Other researchers have found that some Korean children attending American schools suffer from unrecognized psychological problems, retardation or learning disabilities. And many elderly Koreans who come to the United States to join their adult children suffer mental health problems after discovering that they are supposed to serve as live-in baby-sitters and housekeepers or “shikmo” for their families.

The general picture, said sociologist Won Moo Hurh, is that Koreans have often been successful in the United States, but “at what cost, what social and psychological cost?”

The number of Koreans living in the United States is believed to have grown from 350,000 at the time of the 1980 census to nearly 1 million today. The largest single community, estimated at about 250,000, lives in Southern California.

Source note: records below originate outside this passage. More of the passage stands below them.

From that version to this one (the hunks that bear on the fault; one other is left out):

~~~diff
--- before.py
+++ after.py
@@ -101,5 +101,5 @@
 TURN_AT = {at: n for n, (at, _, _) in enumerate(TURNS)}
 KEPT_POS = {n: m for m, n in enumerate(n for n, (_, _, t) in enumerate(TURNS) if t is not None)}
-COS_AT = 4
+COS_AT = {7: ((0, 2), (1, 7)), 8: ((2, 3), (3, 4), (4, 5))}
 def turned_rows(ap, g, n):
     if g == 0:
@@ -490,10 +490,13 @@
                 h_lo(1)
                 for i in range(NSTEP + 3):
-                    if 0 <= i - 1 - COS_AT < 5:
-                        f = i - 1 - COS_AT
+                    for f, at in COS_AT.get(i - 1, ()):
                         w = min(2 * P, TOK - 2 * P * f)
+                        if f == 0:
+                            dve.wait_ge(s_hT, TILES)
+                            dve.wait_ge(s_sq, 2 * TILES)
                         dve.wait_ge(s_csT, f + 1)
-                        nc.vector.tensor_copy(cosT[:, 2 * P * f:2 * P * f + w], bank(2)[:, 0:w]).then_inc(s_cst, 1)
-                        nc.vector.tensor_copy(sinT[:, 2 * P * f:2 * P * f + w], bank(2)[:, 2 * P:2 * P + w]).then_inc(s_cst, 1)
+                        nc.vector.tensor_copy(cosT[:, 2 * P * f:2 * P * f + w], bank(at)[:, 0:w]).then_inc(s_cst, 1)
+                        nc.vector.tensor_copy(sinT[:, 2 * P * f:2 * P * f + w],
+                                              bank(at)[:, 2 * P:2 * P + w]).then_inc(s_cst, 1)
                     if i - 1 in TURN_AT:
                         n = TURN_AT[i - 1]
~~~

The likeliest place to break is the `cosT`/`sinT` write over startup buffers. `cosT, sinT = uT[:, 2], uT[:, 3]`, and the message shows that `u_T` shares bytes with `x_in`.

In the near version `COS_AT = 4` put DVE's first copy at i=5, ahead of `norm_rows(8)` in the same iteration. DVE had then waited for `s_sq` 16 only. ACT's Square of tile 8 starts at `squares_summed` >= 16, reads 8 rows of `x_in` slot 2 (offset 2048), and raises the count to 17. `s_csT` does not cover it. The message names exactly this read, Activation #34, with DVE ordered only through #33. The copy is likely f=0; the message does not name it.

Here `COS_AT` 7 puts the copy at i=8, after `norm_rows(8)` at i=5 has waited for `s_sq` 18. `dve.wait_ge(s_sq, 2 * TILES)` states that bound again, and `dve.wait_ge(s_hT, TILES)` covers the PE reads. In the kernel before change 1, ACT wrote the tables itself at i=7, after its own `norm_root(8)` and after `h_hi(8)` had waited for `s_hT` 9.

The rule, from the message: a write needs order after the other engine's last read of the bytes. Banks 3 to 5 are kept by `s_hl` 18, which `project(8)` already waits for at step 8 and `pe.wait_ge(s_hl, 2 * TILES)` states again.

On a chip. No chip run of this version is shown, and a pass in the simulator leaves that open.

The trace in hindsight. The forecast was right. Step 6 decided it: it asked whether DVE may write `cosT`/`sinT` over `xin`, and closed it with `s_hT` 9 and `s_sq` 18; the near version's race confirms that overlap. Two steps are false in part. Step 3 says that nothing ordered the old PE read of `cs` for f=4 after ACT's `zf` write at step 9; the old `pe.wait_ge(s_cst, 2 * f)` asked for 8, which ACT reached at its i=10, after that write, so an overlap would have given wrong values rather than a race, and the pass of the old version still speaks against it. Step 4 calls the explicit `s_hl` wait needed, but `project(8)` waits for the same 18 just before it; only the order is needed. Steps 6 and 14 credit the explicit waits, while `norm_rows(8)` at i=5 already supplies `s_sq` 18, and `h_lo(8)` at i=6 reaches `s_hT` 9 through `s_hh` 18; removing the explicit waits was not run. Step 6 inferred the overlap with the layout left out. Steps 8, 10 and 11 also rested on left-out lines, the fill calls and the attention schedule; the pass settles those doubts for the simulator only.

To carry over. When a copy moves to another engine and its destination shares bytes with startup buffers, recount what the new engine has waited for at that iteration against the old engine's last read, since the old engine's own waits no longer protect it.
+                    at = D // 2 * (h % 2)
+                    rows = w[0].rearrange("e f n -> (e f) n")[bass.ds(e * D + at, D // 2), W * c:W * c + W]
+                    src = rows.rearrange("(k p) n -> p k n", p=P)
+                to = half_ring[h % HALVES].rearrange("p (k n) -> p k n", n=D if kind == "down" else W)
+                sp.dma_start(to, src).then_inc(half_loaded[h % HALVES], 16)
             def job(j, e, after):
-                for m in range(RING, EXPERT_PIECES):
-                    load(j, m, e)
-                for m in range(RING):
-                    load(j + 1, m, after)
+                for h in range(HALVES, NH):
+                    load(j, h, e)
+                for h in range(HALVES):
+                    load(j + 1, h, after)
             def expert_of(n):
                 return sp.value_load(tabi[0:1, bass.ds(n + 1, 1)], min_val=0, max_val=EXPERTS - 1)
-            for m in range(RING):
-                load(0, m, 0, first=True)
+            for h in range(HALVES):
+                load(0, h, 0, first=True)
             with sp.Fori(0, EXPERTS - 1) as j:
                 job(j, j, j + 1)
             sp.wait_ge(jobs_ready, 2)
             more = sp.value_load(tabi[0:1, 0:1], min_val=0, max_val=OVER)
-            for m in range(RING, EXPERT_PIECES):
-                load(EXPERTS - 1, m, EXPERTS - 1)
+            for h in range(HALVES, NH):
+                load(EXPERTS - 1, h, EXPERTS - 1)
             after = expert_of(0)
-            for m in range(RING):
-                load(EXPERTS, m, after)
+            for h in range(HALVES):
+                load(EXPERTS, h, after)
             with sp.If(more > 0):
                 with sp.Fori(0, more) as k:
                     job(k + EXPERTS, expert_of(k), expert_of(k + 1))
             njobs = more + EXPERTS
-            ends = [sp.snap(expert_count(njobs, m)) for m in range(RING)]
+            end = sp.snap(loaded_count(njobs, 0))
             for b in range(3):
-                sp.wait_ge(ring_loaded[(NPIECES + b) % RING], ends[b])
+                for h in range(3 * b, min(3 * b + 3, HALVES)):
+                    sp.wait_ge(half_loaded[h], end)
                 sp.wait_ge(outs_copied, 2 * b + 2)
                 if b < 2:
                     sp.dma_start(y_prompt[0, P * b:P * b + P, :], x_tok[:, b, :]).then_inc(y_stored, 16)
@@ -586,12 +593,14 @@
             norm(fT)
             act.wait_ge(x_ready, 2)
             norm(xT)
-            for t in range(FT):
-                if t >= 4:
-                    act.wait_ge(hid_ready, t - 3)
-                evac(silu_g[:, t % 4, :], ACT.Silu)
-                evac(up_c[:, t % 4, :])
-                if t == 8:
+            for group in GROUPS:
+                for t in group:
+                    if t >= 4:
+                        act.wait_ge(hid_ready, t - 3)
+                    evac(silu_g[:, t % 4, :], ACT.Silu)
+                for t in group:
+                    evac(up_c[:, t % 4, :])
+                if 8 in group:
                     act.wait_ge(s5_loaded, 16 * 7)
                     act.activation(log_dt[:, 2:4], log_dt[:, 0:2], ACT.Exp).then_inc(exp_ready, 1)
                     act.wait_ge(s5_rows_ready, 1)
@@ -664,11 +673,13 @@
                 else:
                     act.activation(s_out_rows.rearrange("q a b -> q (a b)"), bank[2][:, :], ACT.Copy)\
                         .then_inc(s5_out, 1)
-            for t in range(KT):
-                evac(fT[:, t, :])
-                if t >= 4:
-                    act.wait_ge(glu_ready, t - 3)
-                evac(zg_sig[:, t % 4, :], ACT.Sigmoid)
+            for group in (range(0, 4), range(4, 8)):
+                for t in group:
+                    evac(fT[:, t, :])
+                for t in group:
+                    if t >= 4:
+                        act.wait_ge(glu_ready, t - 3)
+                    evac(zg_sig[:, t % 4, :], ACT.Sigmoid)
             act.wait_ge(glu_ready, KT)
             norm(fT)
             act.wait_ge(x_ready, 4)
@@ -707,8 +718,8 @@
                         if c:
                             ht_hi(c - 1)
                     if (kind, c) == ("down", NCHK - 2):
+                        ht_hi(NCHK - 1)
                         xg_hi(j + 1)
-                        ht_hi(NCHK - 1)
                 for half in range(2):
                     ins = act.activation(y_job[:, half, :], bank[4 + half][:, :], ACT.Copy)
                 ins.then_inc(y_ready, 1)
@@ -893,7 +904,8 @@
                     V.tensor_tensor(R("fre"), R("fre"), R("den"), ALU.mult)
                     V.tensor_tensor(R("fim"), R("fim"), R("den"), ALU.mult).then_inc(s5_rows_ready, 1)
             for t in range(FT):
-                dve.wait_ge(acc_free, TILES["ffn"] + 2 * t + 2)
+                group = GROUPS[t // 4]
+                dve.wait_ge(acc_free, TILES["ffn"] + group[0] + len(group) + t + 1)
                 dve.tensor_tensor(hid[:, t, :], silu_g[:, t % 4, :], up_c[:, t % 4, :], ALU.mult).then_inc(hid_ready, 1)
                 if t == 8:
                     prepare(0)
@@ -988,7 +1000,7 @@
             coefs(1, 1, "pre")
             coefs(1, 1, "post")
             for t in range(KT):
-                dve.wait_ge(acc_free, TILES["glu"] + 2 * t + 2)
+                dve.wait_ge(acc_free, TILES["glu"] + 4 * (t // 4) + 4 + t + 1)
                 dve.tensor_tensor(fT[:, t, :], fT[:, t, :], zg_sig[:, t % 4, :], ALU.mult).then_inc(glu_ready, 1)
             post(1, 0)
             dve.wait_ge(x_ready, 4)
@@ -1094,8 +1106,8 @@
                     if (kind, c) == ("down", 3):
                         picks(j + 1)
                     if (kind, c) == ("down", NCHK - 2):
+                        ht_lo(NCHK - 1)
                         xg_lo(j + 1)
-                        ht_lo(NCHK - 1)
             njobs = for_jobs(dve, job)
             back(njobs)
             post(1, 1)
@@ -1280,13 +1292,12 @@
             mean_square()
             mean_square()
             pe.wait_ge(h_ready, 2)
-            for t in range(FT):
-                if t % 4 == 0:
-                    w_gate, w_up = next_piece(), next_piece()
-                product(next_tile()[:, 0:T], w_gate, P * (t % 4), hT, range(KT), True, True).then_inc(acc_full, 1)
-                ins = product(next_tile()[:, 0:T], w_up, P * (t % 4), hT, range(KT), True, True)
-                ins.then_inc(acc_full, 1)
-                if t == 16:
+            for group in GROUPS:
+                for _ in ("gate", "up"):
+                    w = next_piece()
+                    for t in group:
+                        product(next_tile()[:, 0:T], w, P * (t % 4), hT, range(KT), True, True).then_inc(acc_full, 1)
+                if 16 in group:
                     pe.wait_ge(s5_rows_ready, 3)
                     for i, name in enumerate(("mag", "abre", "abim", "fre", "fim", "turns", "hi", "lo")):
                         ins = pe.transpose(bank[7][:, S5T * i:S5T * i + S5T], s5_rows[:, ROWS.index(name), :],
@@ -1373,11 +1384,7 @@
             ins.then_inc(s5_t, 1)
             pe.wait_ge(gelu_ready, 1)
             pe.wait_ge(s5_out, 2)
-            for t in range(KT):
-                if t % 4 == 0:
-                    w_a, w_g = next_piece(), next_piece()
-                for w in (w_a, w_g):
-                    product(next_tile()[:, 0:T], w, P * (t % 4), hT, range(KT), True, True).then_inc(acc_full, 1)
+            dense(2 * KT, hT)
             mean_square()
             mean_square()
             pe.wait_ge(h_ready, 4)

The series of new studies on Koreans in the United States were presented recently at a meeting in San Francisco of the Assn. for Asian Studies, the principle organization for scholars doing research about Asia.

Survey of Entrepreneurs

Some of the most extensive research was carried out by Pyong Gap Min, a sociologist at Queens College in New York who studied the problems of Korean entrepreneurs by surveying more than 500 Koreans in Los Angeles and Orange counties.

Min found that 43% of all Korean entrepreneurs had incomes of $50,000 or more in 1986. By contrast, among Koreans who did not own their own businesses, only 20% had incomes of $50,000 or more.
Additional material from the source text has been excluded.